One of my students spoke on the struggles of being Asian American “We get killed. It may be new to you, but I knew this already. It just isn’t publicized the same since we’re the ‘model minority.’ ” 

In the same workshop, we explored a prompt on white male terrorism. Clarke, a white transgender male, cracked open a conversation that would have gone undetected.

“Is there a difference between white cis-male terrorism and white trans-male terrorism?” 

Together, we tackled this complicated question; sharing our perspectives, listening to others, and in the end, acknowledging we all have more to learn about the topic.

The beauty was in the opportunity to safely talk about the unknown—the things we’re still learning. Each student thanked each other for such an insightful conversation. 

For a little background: I started IC Speaks in September of 2019 wtheith the initial purpose of bringing spoken word poetry to the Iowa City school district.

I believe passionately in spoken word poetry. Ever since I first found the stage at age 16, it changed my life. I hoped to provide the same opportunities to this generation’s young people.

We started off strong, hosting a weekly workshop at City High School along with West, Tate, and Liberty. More than 70 high school students joining in total.

Then, as we all know, COVID hit. With us all isolated to our homes, forced into online schooling and the concerns of a global pandemic on all of our minds, I was sure IC Speaks would fall to the wayside.

I reached out to my students and asked them, “should we give IC Speaks a break, or would you all like to try this virtual thing?” To my surprise, the response was an emphatic, “let’s keep going!” 

Only when we began meeting weekly, and virtually, did I understand where my students were coming from.

“This is always my favorite Zoom of the week,” some said. Others said nothing yet their consistent presence spoke for them. 

One of my students, Billy, attended nearly every meeting with their microphone cut off, headphones in, and never spoke out loud. At first, their silence seemed an odd choice during a spoken word workshop.

But then, Billy told me their guardians didn’t really like them attending IC Speaks workshops because they thought we (and writing in general) caused Billy’s queerness.
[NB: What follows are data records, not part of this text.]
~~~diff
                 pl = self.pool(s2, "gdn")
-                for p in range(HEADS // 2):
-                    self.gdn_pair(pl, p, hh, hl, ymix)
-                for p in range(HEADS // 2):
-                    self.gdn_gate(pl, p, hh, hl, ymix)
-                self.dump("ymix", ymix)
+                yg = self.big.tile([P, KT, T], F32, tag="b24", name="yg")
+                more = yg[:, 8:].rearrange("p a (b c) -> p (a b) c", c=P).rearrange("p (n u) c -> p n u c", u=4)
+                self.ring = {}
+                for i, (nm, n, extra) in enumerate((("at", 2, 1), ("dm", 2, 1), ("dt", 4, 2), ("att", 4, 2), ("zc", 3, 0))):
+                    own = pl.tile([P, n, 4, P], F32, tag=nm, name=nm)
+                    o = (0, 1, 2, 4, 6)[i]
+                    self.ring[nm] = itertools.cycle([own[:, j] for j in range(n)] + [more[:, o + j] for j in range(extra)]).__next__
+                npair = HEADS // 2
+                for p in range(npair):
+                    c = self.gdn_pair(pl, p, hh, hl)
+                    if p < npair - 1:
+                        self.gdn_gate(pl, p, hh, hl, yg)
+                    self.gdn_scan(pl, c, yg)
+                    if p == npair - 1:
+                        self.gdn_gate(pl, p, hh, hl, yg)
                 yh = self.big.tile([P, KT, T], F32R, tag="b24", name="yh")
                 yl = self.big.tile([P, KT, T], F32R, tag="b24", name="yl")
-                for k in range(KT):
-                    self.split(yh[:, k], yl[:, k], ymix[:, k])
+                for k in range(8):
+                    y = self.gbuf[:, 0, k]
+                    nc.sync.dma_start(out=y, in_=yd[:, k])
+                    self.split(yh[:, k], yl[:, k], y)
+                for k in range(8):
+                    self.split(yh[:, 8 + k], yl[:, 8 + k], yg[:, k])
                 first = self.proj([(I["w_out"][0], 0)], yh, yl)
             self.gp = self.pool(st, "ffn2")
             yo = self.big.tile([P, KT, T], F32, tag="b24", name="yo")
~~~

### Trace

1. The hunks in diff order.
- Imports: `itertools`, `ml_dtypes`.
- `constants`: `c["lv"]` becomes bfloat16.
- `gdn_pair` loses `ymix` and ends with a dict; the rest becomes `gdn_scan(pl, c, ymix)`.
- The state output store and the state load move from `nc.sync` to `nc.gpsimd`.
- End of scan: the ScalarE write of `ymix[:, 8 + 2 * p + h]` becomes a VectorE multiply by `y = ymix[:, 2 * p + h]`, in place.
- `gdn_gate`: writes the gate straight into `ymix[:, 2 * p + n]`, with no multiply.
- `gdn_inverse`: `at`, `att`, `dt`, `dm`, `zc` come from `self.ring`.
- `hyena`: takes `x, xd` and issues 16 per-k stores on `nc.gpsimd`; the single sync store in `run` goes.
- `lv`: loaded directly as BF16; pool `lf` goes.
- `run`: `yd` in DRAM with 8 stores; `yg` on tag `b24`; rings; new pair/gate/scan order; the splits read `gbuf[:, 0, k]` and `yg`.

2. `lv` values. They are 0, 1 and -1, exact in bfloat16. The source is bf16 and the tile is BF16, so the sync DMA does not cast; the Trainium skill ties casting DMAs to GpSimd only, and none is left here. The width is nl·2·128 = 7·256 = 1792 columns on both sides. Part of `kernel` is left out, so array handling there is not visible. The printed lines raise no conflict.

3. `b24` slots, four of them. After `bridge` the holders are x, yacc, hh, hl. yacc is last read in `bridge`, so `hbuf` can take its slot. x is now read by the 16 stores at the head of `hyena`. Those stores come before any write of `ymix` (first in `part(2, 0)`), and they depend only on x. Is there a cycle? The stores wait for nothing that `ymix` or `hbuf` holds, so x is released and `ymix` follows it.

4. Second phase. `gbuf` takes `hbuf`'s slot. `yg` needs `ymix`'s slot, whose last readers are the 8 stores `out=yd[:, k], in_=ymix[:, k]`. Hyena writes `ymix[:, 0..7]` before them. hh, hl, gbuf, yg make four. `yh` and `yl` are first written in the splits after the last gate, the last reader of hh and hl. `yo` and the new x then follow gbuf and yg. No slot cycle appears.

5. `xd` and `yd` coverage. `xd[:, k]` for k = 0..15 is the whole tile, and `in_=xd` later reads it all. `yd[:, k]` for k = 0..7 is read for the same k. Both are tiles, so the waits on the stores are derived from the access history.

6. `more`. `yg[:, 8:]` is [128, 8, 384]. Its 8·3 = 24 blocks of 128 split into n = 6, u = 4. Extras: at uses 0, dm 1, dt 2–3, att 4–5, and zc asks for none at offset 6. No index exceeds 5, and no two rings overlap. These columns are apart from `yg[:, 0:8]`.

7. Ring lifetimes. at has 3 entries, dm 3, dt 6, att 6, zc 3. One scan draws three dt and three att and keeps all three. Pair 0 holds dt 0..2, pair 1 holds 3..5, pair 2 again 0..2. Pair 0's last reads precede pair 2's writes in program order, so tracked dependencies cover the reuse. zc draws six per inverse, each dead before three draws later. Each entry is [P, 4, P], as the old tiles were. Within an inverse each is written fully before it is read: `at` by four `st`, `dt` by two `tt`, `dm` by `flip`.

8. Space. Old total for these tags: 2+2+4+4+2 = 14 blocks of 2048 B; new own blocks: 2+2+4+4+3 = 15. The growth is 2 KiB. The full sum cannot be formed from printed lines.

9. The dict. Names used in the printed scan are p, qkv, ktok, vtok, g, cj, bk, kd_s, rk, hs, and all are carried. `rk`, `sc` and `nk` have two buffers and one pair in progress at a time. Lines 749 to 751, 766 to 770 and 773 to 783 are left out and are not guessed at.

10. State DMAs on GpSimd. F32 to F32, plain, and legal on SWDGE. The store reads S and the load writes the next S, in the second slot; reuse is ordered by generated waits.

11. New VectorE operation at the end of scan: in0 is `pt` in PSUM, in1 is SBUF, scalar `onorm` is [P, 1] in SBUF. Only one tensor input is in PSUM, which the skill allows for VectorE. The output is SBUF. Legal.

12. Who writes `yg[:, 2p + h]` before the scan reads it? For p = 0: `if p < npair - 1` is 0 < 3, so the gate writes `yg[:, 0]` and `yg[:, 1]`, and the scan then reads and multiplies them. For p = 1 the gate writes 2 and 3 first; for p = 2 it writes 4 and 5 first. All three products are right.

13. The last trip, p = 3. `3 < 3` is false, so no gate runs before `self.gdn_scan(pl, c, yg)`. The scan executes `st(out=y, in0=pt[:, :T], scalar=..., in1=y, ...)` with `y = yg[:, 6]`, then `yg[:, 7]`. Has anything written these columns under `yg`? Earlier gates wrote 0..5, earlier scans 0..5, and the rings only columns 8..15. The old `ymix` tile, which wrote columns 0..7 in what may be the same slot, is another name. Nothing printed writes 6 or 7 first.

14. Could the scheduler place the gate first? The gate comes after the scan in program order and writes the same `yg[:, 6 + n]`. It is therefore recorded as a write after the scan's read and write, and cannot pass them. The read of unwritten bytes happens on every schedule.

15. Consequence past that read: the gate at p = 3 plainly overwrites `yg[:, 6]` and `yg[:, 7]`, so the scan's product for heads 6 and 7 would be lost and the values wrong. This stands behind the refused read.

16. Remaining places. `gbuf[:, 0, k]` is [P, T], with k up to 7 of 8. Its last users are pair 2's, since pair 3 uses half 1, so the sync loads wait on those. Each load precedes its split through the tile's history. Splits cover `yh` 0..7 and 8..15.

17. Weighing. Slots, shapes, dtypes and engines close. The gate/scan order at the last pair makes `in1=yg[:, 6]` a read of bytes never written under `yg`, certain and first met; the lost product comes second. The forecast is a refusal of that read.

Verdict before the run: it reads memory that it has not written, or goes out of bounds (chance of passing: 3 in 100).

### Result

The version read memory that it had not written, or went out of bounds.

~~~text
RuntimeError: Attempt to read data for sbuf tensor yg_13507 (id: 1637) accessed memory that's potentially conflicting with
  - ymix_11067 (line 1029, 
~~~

Billy’s silent presence signified that even with the threat of home harmony on the line, they needed a place to be themselves. The pandemic made it harder, but not impossible. 

Similarly, another student, Skylar, joined every meeting they could, video on and mic out. During one workshop, they seemed extra unsettled, shifting in their seat and eyes looking elsewhere.

I sent a private message to check in; they shared that their guardians were arguing in the background. I assured Skylar that they could leave the workshop if they needed to, but they said the virtual space of IC Speaks is where they’d rather be.

Over a year has passed now since I thought IC Speaks might need to end. Instead, it is living, and even growing. The students who joined from the start have not only invited their peers; they’ve each grown individually in the safe space of our weekly meetings.

The pandemic may have pushed us far apart and recent events like Chauvin’s Trail, Daunte Wright’s murder, and the pepper spraying of an army veteran may continue to challenge our sense of community,  but art will always pull us closer by offering security and a space to search for answers.

caleb rainey 2021
Author Caleb Rainey is an award-winning slam poet, founder of the IC Speaks youth spoken word and poetry program, and author of two poetry compilations, “Look Black Boy” and “Heart Notes.”